My first reminder was when we arrived at the airport. I witnessed a mom who had to WWE wrestle her screaming daughter to free her panda backpack in order to get through the security line. Another time is when I breathlessly hiked up a hill in the Olympic National Park thinking, “There’s no way a toddler could possibly do this. As an adult, I can barely manage.” I look up and of course there’s a mom who walks past me with her top heavy backpack filled with camping gear with her toddler strapped in the Ergobaby carrier and I think to myself, “Yes, it is possible. But how is that any fun?” Or the time at dinner when I realized while devouring my delicious hamachi crudo and casually sipping my Oregon chardonnay that I need to enjoy this because these days are dangerously numbered.
I am certain that it is completely unrealistic and maybe even a bit naive to consider vacation travel with a toddler. How does it feel to be a parent on a three hour flight with a screaming active two year old? I don’t envy you. There’s the constant negotiation of snacks, the thrown toys, and any novel distraction you can imagine just to get you through the flight. Then when you finally arrive, how much beach time can you actually enjoy around nap time, sand throwing, and cooking dinner? How is this possibly a vacation?

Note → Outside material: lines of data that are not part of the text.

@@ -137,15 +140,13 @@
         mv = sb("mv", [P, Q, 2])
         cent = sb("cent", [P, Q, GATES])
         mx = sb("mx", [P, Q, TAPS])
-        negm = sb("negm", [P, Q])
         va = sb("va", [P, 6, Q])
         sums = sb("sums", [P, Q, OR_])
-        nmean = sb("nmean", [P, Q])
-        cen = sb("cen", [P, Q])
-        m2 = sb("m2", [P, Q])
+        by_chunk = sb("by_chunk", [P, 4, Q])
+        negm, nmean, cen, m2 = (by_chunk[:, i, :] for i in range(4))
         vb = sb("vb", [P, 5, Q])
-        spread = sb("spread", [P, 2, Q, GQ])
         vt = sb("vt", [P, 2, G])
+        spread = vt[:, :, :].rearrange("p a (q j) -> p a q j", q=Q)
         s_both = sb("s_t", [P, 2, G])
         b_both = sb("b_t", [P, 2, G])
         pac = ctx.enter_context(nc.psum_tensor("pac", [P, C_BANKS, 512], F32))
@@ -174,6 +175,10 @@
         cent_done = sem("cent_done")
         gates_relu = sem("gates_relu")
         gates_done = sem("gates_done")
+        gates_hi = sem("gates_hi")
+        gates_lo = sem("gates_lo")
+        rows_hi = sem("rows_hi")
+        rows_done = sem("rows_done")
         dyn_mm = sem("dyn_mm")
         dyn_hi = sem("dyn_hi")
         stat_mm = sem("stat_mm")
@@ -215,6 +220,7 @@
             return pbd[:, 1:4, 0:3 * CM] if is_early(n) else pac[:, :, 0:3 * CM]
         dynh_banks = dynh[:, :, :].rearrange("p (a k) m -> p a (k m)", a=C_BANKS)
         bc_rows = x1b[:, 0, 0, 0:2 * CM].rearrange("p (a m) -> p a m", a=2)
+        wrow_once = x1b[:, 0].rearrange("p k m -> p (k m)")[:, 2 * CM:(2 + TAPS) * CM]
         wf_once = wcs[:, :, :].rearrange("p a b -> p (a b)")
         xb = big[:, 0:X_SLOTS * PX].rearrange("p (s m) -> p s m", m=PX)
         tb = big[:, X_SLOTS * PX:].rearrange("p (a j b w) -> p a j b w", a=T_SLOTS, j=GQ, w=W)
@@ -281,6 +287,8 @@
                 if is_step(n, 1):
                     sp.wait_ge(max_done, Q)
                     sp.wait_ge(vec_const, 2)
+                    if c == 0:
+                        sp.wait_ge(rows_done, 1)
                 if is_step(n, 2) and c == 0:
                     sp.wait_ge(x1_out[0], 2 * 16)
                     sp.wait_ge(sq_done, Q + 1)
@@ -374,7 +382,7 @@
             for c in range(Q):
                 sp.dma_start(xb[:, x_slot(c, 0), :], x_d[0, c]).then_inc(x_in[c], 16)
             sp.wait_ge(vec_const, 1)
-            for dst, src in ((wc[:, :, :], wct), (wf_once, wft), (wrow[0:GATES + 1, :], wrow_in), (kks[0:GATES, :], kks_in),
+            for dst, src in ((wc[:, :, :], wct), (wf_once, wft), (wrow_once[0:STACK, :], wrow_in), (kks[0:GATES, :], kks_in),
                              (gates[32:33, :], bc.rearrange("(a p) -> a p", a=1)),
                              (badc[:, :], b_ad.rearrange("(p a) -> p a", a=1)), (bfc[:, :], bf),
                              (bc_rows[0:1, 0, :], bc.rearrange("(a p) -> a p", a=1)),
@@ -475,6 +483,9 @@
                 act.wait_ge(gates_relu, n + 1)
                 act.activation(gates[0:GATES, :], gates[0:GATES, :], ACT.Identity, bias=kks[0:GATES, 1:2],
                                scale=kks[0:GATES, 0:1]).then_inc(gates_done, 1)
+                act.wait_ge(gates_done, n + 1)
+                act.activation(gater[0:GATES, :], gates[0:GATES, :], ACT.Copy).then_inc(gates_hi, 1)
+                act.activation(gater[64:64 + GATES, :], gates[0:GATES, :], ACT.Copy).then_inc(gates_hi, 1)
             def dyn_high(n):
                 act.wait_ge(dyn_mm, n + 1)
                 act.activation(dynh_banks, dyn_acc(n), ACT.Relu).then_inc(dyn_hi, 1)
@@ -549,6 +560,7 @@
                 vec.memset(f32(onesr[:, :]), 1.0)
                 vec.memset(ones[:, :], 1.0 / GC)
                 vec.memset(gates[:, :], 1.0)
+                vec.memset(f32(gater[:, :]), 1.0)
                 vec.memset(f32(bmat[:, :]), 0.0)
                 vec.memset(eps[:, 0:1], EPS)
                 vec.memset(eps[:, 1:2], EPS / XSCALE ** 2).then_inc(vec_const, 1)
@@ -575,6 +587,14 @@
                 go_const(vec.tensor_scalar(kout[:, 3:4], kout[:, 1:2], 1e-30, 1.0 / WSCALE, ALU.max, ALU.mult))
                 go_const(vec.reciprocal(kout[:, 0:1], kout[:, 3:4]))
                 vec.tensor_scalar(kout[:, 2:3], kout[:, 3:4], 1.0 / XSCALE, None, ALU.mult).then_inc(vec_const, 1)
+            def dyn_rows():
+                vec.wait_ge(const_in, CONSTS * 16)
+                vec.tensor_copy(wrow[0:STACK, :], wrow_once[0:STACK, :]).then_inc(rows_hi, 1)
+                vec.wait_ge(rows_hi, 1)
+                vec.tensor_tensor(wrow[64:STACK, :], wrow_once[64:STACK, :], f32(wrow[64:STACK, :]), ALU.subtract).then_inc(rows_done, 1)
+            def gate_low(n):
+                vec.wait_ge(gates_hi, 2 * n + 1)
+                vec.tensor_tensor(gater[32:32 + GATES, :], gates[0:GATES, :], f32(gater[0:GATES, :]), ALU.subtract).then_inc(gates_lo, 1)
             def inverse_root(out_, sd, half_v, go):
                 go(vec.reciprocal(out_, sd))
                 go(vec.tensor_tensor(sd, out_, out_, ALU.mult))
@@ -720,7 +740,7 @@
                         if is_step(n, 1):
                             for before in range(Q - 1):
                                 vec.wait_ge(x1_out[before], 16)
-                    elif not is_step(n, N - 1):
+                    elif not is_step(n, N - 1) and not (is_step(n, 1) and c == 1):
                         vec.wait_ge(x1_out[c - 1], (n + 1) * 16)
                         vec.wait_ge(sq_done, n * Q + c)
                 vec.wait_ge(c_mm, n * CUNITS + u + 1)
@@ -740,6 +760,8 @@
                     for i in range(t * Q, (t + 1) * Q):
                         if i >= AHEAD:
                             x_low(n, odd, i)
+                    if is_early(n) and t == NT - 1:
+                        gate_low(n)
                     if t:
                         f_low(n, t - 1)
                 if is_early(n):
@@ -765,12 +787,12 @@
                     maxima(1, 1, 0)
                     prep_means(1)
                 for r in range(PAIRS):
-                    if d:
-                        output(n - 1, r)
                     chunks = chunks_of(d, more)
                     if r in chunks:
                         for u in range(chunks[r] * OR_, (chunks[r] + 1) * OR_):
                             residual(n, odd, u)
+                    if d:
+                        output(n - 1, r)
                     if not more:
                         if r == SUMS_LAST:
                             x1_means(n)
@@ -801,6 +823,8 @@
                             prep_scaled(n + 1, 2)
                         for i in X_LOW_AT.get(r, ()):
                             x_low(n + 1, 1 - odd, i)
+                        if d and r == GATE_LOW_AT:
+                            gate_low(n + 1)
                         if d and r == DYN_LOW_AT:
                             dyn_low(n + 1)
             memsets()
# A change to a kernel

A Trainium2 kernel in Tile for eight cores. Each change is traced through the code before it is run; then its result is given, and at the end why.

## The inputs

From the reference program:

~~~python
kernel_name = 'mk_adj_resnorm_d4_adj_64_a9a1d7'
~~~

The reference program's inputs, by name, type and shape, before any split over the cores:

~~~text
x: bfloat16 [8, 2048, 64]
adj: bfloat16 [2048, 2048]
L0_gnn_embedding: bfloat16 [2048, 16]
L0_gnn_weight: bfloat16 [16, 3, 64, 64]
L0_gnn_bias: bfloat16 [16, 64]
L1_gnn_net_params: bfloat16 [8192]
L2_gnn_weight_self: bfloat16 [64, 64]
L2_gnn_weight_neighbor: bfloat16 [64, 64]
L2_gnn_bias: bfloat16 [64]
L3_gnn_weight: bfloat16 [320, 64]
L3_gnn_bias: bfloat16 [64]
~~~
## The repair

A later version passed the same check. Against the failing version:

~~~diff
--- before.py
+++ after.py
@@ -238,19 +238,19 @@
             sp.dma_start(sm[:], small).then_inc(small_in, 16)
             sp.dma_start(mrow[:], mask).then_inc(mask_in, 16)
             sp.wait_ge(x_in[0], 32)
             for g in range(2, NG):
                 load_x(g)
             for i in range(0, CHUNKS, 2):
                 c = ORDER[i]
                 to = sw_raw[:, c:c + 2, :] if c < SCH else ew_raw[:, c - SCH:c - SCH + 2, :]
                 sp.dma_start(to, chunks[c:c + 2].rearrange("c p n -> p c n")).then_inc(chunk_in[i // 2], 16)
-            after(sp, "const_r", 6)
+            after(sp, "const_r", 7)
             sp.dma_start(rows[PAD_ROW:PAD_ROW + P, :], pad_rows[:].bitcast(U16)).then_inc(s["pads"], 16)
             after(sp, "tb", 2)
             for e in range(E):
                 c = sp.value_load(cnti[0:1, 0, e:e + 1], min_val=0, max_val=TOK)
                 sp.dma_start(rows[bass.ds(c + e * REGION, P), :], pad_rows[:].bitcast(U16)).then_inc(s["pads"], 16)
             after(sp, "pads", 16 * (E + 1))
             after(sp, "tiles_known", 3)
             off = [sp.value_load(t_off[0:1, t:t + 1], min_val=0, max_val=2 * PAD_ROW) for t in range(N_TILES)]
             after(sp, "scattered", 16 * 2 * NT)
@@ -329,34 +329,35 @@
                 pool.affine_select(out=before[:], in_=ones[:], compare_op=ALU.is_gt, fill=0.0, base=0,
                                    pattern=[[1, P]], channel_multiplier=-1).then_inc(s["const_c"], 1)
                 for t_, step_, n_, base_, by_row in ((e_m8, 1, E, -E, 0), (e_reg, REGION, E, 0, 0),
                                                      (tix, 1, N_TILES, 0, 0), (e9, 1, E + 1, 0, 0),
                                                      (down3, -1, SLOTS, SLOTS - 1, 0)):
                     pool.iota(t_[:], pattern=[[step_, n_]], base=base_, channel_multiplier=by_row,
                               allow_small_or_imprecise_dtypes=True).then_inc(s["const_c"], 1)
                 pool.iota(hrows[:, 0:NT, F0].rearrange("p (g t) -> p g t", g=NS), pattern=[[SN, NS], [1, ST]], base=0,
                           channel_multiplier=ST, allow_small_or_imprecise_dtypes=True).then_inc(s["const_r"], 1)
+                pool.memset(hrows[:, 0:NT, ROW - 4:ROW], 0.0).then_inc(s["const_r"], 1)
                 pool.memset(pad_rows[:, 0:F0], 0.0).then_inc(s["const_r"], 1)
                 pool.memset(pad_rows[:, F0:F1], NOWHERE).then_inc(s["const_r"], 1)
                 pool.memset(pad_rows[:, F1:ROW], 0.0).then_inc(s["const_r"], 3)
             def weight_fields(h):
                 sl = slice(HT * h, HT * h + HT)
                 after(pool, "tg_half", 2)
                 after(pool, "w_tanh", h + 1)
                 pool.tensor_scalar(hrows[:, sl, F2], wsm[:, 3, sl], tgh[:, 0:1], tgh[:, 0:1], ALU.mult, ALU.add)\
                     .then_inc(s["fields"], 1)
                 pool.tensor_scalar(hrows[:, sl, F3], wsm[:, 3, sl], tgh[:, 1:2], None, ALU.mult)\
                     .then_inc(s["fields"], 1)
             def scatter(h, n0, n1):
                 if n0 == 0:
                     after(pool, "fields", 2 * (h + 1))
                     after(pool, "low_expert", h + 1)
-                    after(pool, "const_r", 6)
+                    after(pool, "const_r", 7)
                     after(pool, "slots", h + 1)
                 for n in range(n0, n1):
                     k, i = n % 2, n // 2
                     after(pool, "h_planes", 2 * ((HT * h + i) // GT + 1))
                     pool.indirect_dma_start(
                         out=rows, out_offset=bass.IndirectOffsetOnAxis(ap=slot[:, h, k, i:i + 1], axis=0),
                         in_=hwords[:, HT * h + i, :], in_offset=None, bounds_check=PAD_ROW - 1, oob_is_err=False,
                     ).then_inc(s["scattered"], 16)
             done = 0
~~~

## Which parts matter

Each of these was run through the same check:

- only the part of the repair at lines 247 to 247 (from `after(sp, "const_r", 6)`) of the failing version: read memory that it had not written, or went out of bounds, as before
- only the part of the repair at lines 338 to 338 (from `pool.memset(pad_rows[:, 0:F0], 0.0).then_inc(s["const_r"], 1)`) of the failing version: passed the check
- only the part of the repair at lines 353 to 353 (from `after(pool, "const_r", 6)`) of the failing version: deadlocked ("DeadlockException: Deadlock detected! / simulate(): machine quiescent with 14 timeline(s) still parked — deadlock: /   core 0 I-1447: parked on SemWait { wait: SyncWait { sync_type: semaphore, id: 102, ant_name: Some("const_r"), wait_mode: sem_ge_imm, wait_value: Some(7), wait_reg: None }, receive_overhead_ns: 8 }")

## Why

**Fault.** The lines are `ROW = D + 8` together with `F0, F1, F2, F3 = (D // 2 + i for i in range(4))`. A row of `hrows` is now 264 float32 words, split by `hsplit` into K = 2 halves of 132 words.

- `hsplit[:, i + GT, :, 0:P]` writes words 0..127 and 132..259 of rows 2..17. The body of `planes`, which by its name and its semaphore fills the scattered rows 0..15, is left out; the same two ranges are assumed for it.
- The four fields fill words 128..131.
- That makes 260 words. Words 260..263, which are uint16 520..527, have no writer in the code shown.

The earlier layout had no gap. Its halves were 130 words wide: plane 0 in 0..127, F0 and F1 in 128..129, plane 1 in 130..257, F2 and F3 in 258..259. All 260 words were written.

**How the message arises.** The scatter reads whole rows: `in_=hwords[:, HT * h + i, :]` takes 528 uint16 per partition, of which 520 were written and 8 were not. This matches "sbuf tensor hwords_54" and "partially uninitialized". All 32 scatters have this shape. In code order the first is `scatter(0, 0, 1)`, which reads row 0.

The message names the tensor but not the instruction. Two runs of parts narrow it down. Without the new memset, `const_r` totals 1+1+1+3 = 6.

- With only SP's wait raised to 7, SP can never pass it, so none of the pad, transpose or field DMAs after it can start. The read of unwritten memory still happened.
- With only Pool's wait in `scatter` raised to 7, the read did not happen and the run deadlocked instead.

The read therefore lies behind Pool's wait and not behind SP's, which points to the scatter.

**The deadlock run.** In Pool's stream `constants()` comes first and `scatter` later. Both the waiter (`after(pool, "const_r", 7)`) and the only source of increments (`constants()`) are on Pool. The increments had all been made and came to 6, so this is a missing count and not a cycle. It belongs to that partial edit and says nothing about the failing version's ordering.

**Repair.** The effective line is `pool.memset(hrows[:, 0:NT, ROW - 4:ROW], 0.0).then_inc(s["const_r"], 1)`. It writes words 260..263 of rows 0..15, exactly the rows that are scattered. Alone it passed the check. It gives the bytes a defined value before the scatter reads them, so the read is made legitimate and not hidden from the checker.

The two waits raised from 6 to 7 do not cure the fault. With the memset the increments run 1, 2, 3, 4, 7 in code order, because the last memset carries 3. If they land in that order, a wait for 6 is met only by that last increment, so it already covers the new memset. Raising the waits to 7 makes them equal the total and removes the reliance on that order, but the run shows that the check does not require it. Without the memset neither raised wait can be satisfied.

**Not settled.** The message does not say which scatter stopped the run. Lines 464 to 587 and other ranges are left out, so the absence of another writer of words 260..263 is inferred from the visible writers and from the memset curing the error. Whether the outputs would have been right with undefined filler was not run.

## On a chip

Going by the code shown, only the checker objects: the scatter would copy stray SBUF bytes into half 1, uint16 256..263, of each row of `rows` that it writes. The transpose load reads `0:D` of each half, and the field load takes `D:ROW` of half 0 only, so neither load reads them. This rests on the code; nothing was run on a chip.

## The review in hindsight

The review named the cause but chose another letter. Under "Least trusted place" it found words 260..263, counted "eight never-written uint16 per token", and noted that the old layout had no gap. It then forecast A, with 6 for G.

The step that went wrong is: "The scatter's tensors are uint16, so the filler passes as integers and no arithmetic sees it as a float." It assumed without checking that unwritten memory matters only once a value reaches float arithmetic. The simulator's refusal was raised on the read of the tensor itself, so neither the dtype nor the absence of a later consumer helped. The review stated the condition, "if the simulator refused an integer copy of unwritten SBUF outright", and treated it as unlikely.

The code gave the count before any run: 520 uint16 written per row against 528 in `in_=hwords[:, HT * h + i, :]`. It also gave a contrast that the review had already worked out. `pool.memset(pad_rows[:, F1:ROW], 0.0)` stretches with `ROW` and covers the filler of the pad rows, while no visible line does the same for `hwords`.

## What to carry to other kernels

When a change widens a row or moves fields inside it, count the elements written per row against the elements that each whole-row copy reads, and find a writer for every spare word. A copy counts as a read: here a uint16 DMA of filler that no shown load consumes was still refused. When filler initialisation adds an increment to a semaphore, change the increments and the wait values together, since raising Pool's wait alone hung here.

I imagine that once I have a family, the vacationing will look dramatically different from our latest trip. There will be no more sleeping in at the dreamy Airbnb, the late night maritime debauchery with college friends will be limited, and a simple event like packing to go to the beach may turn into an epic production. However, I’m ready to trade all this in because I know that once I walk through the arrival gate with my son in tow, there’s a delightful and bittersweet, a magical and familiar, a lifetime of adventures that awaits us.